Sunday, August 17, 2008

The 5th Sunday of Pentecost

July 20, 2008

The 5th Sunday of Pentecost

In the name of the Father and the Son and the Holy Spirit Glory to Jesus Christ!

I was a little worried today because every year for all the time I’ve been here we’ve prayed on St. Elias’ day for rain, and we’ve gotten a lot of rain every year, and we don’t want a lot of rain most of today, but we do want rain. Then God solved my problem: I can’t find the prayer. So we would all ask God to give us just showers, and seasonable weather, beginning about six o’clock.

Today is St. Elias day, and St. Elias is a wonderful, wonderful great saint of the church. The forerunner, as it were, of the forerunner. The one who came before John the Baptist, was the pattern of John the Baptist. And there were many things that Elias did, but I want to speak to you primarily about one of them. We understand how he confronted King Ahab when Ahab had stolen the ground of Naboth the Jezreelite, and had had Naboth tried on phony charges and put to death so that he could own it. We understand how he rebuked also that same king, Ahab, for having built altars to the fertility god Baal in honor of his wife Jezebel, and we know how he at various times stood in the very midst of the royal courts surrounded by the kings guards who could have slain him and was fearless.

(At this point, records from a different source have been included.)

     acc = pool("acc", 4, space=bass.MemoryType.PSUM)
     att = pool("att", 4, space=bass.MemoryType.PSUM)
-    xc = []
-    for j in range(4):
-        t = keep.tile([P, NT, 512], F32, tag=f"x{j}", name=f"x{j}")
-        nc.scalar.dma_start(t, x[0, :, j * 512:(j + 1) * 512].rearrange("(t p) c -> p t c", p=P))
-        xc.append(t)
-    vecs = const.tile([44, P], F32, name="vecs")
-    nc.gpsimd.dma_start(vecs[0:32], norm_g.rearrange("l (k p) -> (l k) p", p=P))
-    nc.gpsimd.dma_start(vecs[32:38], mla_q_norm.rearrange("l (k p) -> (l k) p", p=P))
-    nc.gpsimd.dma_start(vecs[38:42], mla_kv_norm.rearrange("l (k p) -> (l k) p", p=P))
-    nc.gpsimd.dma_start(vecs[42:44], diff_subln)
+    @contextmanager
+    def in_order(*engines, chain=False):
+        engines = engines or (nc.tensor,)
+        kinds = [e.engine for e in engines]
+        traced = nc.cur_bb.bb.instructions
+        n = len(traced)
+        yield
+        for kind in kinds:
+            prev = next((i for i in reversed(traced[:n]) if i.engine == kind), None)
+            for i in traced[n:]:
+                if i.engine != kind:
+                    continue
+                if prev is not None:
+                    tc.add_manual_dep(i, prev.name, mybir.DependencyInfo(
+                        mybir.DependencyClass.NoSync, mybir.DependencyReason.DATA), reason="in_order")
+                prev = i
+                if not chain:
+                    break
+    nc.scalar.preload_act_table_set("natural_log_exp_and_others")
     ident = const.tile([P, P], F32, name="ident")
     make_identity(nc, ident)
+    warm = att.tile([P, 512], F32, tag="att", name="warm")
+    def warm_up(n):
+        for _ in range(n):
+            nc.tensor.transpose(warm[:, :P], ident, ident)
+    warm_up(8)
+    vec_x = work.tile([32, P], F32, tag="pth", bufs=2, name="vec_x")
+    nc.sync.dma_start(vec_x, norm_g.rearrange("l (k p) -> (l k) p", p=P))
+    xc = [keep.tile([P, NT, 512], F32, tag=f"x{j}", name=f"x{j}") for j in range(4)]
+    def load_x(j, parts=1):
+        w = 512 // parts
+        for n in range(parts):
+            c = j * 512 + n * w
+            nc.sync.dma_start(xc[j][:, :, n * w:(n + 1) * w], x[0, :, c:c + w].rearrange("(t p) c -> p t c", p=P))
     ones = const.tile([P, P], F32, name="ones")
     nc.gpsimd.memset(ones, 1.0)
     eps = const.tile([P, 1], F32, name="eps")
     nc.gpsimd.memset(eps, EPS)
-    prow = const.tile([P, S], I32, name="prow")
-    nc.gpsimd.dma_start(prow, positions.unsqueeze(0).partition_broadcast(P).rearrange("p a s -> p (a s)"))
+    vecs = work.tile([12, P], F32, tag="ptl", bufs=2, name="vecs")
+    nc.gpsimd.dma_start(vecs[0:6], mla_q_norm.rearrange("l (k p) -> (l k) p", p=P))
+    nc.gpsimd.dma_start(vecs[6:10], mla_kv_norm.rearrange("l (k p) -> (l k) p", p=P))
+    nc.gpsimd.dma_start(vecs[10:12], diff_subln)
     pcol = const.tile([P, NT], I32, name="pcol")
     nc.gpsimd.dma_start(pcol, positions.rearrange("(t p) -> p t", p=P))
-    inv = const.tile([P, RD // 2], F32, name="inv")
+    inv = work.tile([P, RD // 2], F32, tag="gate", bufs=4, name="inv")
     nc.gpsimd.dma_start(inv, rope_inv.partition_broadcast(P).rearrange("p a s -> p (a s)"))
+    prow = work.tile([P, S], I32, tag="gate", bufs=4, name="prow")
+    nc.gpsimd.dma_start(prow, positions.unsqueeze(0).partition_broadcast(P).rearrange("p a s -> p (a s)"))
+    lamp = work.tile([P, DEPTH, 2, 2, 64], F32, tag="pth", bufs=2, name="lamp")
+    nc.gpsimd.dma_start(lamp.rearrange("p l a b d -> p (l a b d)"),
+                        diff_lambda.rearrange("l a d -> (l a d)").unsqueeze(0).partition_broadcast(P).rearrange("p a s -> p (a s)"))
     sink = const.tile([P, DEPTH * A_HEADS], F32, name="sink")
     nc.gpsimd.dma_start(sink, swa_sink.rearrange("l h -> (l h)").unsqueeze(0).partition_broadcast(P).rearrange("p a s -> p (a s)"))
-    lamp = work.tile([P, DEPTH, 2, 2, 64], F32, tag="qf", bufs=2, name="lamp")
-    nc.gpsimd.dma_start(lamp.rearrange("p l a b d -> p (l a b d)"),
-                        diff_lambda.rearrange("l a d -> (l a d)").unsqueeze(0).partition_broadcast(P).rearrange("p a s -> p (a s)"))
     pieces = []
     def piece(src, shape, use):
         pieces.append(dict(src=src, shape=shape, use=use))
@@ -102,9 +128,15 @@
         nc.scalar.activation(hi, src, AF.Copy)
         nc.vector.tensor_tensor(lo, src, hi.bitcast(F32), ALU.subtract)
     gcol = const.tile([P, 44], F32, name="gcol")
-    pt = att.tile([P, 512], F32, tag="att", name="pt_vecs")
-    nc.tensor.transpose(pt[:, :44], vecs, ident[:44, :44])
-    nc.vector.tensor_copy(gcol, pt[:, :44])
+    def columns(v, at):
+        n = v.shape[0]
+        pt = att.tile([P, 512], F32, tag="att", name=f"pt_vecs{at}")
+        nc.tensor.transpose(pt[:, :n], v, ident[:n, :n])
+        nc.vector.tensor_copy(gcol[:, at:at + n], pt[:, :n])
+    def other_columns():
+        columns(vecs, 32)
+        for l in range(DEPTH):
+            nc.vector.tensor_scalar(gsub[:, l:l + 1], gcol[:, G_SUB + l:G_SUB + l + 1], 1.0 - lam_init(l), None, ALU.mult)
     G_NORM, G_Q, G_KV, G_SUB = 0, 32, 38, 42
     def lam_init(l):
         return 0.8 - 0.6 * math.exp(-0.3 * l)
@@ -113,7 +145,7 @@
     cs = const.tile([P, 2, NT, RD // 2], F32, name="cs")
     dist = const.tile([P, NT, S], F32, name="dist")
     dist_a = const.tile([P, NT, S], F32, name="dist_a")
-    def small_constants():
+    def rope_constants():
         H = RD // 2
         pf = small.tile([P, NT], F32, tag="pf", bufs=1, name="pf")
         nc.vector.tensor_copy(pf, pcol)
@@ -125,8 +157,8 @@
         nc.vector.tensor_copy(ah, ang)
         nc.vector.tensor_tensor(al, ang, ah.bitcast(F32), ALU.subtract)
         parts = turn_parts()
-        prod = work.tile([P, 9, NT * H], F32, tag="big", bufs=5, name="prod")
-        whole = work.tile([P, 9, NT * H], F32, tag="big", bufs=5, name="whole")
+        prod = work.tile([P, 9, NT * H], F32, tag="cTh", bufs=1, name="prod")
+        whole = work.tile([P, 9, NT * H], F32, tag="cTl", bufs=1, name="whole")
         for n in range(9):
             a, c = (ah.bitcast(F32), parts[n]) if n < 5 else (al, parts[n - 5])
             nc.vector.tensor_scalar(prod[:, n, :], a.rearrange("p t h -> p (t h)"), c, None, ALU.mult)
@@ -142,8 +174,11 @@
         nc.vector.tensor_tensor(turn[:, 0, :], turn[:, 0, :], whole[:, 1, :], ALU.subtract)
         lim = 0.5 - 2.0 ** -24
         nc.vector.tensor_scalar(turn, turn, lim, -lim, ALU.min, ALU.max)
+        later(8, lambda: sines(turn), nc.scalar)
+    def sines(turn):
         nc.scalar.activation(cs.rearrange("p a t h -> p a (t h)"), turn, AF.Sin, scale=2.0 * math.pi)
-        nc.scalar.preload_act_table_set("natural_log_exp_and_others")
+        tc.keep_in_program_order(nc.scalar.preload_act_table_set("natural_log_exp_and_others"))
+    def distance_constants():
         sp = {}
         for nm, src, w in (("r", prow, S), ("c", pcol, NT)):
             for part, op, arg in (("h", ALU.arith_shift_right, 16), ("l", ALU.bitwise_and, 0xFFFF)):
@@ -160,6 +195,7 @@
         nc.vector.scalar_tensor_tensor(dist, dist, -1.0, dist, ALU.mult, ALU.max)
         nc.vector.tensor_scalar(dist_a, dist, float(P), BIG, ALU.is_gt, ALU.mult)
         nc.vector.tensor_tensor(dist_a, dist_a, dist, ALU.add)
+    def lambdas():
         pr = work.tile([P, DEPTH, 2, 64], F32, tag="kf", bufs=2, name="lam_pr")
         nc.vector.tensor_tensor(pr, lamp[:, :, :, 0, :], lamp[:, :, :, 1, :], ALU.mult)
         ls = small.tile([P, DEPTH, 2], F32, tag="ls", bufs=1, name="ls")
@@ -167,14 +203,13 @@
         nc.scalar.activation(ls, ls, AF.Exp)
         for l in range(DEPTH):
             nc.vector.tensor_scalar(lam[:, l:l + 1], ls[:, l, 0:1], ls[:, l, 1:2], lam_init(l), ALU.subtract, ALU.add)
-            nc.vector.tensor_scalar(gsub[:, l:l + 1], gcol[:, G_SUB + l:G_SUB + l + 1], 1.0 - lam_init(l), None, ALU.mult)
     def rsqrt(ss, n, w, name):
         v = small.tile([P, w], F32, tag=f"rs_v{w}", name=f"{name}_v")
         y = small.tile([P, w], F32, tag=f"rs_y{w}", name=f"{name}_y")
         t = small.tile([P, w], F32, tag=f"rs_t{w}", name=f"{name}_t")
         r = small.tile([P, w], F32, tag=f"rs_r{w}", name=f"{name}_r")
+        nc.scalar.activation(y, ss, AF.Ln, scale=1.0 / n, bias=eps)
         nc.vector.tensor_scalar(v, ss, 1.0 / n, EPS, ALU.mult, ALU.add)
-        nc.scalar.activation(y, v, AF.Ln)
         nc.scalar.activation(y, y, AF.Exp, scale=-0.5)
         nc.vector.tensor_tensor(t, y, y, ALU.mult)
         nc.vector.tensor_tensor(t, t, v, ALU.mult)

I want to talk to you about one episode in Elias’ life. Having rebuked Ahab, and having prayed to God and cause the rain to stop for three and a half years – and why did he do that? To punish the Israelites? No. It’s because they had come to believe that Baal, who was the rain god of the Canaanites, was the one responsible for the rain. So then Elijah said “Okay then, I’ll show you. My God’s not going to let any rain fall. So you go call on Baal all day long and all night long and see what happens. Well, after three and a half years, Elijah summoned the priests of Baal to Mt. Carmel, and there on that mountain engaged them in a sacrificing contest. First, they prepared a bull and put it on an altar and cried out to Baal from early morning till past noon, and the people stood by because they had liked the cult of Baal. The cult of Baal, the fertility god, and Asherah, the fertility goddess, had really good parties. It was a religion that allowed you to do a lot of licentious things and to call them religious acts. And then Elijah took the twelve stones and piled them up and he built an altar and he prepared his bullock, and he dug a trench around the altar and he filled it with water three times, which is a figure of the Holy Trinity. Then he raised up his hands to heaven and called on God to send down rain, and immediately, God sent lightning that struck the sacrifice and ignited it, and consumed not only the bull, but the stones and licked up the water in the trench underneath. Now you would have thought at this point that the people of Israel would have had their hearts permanently turned back to God. And Elijah ran back to the city, outrunning the horses of the king and his charioteers, he entered the city to receive a message: Jezebel was angry. The people had slain the idolatrous priests and the lascivious priestesses of Asherah, and she had said to him, “By this time tomorrow, you will be dead.”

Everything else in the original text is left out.